Accused Quotes (3 quotes)
Does the evolutionary doctrine clash with religious faith? It does not. It is a blunder to mistake the Holy Scriptures for elementary textbooks of astronomy, geology, biology, and anthropology. Only if symbols are construed to mean what they are not intended to mean can there arise imaginary, insoluble conflicts. ... the blunder leads to blasphemy: the Creator is accused of systematic deceitfulness.
In 'Nothing in Biology Makes Sense Except in the Light of Evolution', The American Biology Teacher (Mar 1973), 125-129.
For any one who is pervaded with the sense of causal law in all that happens, who accepts in real earnest the assumption of causality, the idea of a Being who interferes with the sequence of events in the world is absolutely impossible! Neither the religion of fear nor the social-moral religion can have, any hold on him. A God who rewards and punishes is for him unthinkable, because man acts in accordance with an inner and outer necessity, and would, in the eyes of God, be as little responsible as an inanimate object is for the movements which it makes. Science, in consequence, has been accused of undermining morals—but wrongly. The ethical behavior of man is better based on sympathy, education and social relationships, and requires no support from religion. Man’s plight would, indeed, be sad if he had to be kept in order through fear of punishment and hope of rewards after death.

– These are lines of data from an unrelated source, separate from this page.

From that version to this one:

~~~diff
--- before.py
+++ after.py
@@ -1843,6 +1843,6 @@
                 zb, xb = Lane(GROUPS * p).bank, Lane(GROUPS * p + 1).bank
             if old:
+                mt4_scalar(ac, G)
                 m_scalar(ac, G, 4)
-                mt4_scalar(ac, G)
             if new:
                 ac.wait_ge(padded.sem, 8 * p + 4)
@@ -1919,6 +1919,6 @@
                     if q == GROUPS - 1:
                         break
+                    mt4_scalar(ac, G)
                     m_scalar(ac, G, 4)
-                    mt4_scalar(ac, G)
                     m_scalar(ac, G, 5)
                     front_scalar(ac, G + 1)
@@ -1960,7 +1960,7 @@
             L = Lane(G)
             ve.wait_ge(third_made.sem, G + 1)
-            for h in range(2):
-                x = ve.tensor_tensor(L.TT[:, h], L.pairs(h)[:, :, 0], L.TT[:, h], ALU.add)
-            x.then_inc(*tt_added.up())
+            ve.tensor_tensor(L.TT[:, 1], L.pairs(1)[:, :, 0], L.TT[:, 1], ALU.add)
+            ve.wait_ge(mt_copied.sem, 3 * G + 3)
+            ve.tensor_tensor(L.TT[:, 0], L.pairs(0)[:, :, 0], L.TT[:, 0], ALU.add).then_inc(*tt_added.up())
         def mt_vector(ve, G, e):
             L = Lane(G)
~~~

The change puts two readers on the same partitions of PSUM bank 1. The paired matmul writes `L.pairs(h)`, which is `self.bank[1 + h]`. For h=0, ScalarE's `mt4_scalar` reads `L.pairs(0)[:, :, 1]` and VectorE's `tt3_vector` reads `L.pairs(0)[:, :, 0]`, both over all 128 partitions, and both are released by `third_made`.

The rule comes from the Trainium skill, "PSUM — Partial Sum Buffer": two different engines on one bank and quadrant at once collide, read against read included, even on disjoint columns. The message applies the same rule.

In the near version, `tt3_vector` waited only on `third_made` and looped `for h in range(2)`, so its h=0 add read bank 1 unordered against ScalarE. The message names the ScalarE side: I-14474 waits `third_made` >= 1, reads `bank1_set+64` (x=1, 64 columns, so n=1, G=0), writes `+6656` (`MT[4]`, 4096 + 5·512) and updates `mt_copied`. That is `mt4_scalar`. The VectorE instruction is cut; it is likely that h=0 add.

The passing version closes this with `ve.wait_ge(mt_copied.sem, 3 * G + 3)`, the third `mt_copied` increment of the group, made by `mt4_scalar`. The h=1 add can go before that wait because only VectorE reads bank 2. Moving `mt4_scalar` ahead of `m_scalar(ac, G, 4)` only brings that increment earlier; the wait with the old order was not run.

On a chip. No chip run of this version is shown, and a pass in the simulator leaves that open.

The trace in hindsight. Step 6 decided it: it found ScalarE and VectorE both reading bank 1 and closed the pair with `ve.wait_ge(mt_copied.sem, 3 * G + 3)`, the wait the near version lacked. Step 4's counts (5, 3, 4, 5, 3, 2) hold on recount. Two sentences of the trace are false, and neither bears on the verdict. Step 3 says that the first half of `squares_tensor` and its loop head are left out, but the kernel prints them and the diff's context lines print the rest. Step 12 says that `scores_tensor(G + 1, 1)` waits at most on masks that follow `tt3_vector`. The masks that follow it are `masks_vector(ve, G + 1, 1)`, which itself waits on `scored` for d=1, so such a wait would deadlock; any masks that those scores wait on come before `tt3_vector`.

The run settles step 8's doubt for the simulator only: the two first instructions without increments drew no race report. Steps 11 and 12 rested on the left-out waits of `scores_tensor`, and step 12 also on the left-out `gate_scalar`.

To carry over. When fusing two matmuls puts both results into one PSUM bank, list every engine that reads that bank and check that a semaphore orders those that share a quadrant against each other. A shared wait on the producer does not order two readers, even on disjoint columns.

From 'Religion and Science',
The New York Times Magazine, (9 Nov 1930), 1. Article in full, reprinted in Edward H. Cotton (ed.),
Has Science Discovered God? A Symposium of Modern Scientific Opinion (1931), 101. The wording differs significantly from the version collected in 'Religion And Science',
Ideas And Opinions (1954), 39, giving its source as: “Written expressly for the
New York Times Magazine. Appeared there November 9, 1930 (pp. 1-4). The German text was published in the
Berliner Tageblatt, November 11, 1930.” This variant form of the quote from the book begins, “The man who is thoroughly convinced of the universal operation of the law of causation….” and is also on the
Albert Einstein Quotes page on this website. As for why the difference, Webmaster speculates the book form editor perhaps used a revised translation from Einstein’s German article.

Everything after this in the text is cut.